Des réformes sont déjà en marche, comme le programme de bourses techniques lancé l’an dernier pour 500 étudiants. Kombo estime cependant qu’il faut accélérer en adaptant les curricula aux besoins de l’industrie agroalimentaire, des mines et des énergies renouvelables, secteurs porteurs des dix prochaines années.
Vers un fonds souverain de stabilisation
Face à la volatilité du brut, l’économiste propose de créer un fonds souverain, inspiré des modèles norvégien et botswanais. L’outil lisserait les revenus, financerait les infrastructures et servirait de garantie aux investisseurs privés, sans alourdir la dette publique.
Une partie du fonds pourrait, selon lui, être placée dans des obligations vertes, afin de renforcer la stratégie climatique nationale. « Nous devons faire de la finance durable une source de devises, pas seulement un slogan environnemental », insiste-t-il, pointant les crédits carbone liés à la forêt congolaise.
Gouvernance et transparence renforcées
Kombo juge la bonne gouvernance déterminante. Il salue les avancées récentes en matière de passation électronique des marchés et de publication des rapports de l’Initiative pour la Transparence dans les Industries Extractives. « La confiance des citoyens et des bailleurs dépend de la clarté des chiffres », rappelle-t-il.
Il plaide aussi pour une participation citoyenne plus active, via des comités locaux de suivi budgétaire. De tels dispositifs, déjà testés dans certaines communes, facilitent la reddition des comptes et réduisent les tensions sociales, tout en stimulant un sentiment d’appartenance au processus de développement.
Diplomatie verte et finance carbone
La forêt du bassin du Congo capte chaque année des millions de tonnes de CO2. Brazzaville participe déjà aux négociations internationales pour valoriser ce service écologique. Kombo encourage la montée en puissance d’une diplomatie verte capable d’attirer des partenariats technologiques et des paiements pour services écosystémiques.
Il note que plusieurs bailleurs se disent prêts à soutenir des projets de certification carbone, pourvu qu’un cadre rigoureux soit adopté. Ces revenus additionnels alimenteraient les programmes d’électrification rurale et de reboisement, renforçant ainsi le lien entre protection de la nature et amélioration du quotidien.

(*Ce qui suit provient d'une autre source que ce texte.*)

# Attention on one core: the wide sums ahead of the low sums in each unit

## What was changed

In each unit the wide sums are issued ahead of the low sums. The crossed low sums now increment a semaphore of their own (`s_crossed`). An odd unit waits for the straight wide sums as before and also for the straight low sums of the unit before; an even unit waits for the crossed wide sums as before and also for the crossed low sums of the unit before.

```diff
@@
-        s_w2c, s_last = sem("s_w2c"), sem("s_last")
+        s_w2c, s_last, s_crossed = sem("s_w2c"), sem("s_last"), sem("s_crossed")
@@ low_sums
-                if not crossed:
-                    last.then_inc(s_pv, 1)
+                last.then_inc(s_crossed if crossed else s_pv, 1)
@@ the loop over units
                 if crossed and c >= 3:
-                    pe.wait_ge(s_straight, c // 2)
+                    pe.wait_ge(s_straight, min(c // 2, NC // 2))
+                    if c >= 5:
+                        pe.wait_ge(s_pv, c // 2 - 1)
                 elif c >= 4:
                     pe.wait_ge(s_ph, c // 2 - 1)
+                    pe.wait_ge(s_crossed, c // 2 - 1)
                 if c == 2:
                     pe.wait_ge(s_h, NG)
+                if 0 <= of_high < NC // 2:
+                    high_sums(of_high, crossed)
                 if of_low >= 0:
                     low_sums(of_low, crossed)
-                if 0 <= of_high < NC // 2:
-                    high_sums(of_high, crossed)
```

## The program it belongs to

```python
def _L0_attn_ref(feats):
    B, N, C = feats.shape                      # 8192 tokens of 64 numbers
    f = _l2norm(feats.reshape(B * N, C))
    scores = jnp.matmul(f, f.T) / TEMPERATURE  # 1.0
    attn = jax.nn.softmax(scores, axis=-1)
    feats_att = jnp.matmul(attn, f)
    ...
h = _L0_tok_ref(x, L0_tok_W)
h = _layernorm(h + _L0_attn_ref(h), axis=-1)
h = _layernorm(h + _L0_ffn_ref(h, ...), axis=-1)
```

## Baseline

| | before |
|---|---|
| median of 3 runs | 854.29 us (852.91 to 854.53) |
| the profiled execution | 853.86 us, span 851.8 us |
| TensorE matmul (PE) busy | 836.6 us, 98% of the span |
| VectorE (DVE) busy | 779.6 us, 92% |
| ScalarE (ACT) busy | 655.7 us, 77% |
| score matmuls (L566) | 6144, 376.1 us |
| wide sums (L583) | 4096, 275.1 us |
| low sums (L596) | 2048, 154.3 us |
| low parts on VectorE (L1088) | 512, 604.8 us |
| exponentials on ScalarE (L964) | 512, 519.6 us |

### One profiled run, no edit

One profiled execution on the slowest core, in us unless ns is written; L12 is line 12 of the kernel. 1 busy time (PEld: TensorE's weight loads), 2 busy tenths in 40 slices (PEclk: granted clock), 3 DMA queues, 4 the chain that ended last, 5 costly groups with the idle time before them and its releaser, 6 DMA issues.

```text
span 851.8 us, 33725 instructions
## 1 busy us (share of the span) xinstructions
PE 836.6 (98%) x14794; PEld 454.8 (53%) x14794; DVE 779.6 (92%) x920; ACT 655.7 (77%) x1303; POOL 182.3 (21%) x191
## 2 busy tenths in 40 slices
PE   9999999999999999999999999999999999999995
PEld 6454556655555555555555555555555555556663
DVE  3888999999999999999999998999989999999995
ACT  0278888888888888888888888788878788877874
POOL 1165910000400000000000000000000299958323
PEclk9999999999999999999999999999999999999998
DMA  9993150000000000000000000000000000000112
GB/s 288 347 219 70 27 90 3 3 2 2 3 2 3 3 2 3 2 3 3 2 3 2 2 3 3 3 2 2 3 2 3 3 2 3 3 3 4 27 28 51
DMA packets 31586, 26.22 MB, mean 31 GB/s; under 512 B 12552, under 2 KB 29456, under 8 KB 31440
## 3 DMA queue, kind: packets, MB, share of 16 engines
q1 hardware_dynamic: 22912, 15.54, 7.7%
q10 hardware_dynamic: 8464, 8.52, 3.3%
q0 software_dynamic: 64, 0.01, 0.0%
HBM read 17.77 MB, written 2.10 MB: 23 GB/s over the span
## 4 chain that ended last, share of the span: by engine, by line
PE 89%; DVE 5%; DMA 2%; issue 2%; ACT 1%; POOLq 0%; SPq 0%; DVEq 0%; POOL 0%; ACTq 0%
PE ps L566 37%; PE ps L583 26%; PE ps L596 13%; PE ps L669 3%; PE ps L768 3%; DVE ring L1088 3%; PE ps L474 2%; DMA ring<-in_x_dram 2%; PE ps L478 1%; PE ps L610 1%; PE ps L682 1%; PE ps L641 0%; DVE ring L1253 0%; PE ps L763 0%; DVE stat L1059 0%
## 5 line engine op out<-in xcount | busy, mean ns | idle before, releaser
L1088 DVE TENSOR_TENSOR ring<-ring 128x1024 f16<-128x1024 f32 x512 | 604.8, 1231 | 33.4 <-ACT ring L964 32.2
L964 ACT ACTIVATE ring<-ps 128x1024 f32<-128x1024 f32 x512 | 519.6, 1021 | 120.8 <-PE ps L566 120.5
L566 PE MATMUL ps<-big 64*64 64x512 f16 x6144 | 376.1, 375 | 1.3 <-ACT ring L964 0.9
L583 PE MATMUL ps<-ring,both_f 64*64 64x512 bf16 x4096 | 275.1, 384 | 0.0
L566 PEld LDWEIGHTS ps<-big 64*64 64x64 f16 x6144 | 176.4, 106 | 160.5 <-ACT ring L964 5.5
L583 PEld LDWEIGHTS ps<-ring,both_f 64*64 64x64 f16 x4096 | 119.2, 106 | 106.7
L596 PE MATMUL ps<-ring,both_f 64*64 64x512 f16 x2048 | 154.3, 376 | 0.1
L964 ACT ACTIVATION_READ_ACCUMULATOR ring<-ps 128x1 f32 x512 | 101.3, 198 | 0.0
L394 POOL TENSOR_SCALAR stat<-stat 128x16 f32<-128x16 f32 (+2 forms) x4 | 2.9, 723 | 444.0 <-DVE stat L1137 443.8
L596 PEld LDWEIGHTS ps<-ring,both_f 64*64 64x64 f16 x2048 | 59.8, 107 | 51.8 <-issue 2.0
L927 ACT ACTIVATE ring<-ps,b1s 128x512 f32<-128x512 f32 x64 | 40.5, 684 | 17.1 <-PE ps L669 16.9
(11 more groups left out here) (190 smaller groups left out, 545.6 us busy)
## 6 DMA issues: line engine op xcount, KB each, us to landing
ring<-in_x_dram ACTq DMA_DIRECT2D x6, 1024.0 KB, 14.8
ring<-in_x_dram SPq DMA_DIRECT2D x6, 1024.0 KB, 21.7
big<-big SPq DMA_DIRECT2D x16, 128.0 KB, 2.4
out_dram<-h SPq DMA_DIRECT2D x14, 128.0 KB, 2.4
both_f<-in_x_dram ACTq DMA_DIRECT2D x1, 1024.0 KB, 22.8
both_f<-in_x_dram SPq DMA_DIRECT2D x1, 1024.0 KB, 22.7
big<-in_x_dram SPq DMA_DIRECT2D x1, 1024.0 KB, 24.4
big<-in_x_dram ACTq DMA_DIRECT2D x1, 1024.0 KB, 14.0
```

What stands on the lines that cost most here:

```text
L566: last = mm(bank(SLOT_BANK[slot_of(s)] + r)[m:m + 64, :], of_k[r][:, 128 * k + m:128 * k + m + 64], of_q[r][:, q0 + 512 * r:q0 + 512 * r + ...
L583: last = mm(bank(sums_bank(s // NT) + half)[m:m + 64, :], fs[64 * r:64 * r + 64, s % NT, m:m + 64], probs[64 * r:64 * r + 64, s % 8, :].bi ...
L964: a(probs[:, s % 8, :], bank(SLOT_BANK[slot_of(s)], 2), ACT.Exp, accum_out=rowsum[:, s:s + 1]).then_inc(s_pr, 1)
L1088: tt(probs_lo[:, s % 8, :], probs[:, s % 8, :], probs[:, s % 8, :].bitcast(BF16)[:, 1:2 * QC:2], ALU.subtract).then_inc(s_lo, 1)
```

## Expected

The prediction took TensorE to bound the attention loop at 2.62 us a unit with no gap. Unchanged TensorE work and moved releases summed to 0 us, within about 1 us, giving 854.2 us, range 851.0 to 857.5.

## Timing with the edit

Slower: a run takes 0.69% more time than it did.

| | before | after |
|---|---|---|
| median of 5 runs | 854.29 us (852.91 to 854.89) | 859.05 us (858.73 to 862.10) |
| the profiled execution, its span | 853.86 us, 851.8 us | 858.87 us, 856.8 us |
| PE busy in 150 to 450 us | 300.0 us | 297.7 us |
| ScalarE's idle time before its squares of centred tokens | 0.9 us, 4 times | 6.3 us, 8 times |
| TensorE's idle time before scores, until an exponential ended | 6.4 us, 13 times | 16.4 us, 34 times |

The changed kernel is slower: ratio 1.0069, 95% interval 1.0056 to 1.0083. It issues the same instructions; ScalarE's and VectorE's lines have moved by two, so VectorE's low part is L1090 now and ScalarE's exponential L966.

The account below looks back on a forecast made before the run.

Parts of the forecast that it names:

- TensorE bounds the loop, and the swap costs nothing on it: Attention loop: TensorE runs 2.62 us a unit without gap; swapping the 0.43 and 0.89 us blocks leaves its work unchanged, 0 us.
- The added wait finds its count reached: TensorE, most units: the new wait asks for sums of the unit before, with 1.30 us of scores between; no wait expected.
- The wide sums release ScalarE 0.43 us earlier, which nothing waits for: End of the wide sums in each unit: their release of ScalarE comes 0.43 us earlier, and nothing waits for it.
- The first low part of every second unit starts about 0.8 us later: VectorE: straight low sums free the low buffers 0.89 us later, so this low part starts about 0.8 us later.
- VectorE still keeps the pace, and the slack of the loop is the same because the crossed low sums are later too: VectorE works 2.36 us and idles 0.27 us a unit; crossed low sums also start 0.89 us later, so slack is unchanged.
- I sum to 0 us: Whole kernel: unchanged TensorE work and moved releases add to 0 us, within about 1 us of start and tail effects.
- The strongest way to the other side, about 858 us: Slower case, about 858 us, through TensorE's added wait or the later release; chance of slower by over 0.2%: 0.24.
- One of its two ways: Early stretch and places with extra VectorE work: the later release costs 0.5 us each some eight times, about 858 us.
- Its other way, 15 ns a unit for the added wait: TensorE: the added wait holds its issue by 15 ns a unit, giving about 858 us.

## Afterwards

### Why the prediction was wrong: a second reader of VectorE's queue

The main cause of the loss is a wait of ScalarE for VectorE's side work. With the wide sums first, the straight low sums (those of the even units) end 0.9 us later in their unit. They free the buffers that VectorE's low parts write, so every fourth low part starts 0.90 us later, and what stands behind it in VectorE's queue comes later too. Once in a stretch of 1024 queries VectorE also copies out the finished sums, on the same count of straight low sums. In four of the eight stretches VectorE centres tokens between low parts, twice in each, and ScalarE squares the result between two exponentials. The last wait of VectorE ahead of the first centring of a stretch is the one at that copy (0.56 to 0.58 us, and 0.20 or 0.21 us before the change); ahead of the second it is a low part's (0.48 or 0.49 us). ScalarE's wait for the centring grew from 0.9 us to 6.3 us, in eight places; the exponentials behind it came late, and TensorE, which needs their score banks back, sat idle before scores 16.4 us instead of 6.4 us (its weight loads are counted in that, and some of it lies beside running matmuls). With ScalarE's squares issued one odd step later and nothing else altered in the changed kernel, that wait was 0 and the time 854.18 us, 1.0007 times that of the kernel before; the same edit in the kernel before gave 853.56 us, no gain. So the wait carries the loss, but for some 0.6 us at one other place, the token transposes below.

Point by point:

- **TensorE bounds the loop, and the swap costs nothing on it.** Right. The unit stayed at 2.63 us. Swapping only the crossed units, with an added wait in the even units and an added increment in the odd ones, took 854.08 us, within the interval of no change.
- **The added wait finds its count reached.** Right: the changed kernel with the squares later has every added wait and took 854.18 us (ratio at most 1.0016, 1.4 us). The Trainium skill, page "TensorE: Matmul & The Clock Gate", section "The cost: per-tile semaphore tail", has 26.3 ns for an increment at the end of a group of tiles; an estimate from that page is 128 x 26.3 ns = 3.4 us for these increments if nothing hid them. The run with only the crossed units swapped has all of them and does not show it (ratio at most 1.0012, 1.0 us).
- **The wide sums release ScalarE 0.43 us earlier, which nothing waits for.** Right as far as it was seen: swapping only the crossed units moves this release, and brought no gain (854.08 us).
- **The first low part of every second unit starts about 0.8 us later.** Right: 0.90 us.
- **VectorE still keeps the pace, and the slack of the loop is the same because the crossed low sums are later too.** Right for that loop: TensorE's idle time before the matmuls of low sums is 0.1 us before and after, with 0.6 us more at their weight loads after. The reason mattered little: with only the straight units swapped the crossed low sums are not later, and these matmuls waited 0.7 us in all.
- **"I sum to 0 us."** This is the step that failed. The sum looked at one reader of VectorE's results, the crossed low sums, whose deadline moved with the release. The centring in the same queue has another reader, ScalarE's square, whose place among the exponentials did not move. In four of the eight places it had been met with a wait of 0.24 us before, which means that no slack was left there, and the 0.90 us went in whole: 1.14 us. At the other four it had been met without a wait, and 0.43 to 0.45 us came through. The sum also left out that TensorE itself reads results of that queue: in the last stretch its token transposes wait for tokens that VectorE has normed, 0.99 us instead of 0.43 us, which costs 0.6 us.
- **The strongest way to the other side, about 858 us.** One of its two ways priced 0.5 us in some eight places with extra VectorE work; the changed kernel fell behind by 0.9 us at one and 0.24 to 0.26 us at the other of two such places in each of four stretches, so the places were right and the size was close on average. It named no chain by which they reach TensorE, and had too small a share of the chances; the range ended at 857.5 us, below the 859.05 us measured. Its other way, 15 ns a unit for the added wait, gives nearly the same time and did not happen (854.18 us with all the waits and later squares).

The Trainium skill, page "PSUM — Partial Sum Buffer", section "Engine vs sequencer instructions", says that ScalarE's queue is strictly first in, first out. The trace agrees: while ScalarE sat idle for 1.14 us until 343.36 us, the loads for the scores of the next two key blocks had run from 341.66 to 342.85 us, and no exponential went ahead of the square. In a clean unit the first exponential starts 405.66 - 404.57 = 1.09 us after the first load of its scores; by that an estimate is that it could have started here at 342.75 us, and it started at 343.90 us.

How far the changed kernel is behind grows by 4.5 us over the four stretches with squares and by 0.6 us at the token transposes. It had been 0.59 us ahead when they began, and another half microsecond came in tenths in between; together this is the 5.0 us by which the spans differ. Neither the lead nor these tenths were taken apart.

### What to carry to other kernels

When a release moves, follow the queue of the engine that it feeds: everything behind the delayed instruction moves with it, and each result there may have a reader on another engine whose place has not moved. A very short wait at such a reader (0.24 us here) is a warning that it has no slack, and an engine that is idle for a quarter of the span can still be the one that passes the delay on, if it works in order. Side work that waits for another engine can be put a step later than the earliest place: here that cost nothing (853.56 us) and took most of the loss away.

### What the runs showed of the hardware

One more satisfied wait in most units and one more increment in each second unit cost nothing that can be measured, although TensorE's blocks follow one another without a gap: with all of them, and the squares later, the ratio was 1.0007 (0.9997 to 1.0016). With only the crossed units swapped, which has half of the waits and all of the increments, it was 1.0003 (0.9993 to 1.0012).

Une feuille de route collective
Au final, l’économiste refuse le pessimisme. « Le Congo possède tous les atouts pour devenir un exemple régional, à condition de maintenir la constance des réformes », affirme-t-il. Il voit dans la prochaine stratégie nationale de développement un cadre pour articuler stabilité macroéconomique, inclusion et transition verte.
La balle est désormais dans le camp des décideurs publics, des entrepreneurs et de la société civile. En coordonnant leurs efforts, ils peuvent changer l’équation : faire en sorte que chaque baril exporté, chaque grume valorisée, se traduise en écoles, routes et opportunités pour la jeunesse congolaise.
Comme le résume Kombo, « transformer la richesse du sol en richesse du peuple n’est pas un slogan, mais un contrat moral entre générations ». Dans les années à venir, la capacité du Congo à matérialiser ce contrat définira son rang dans l’Afrique émergente.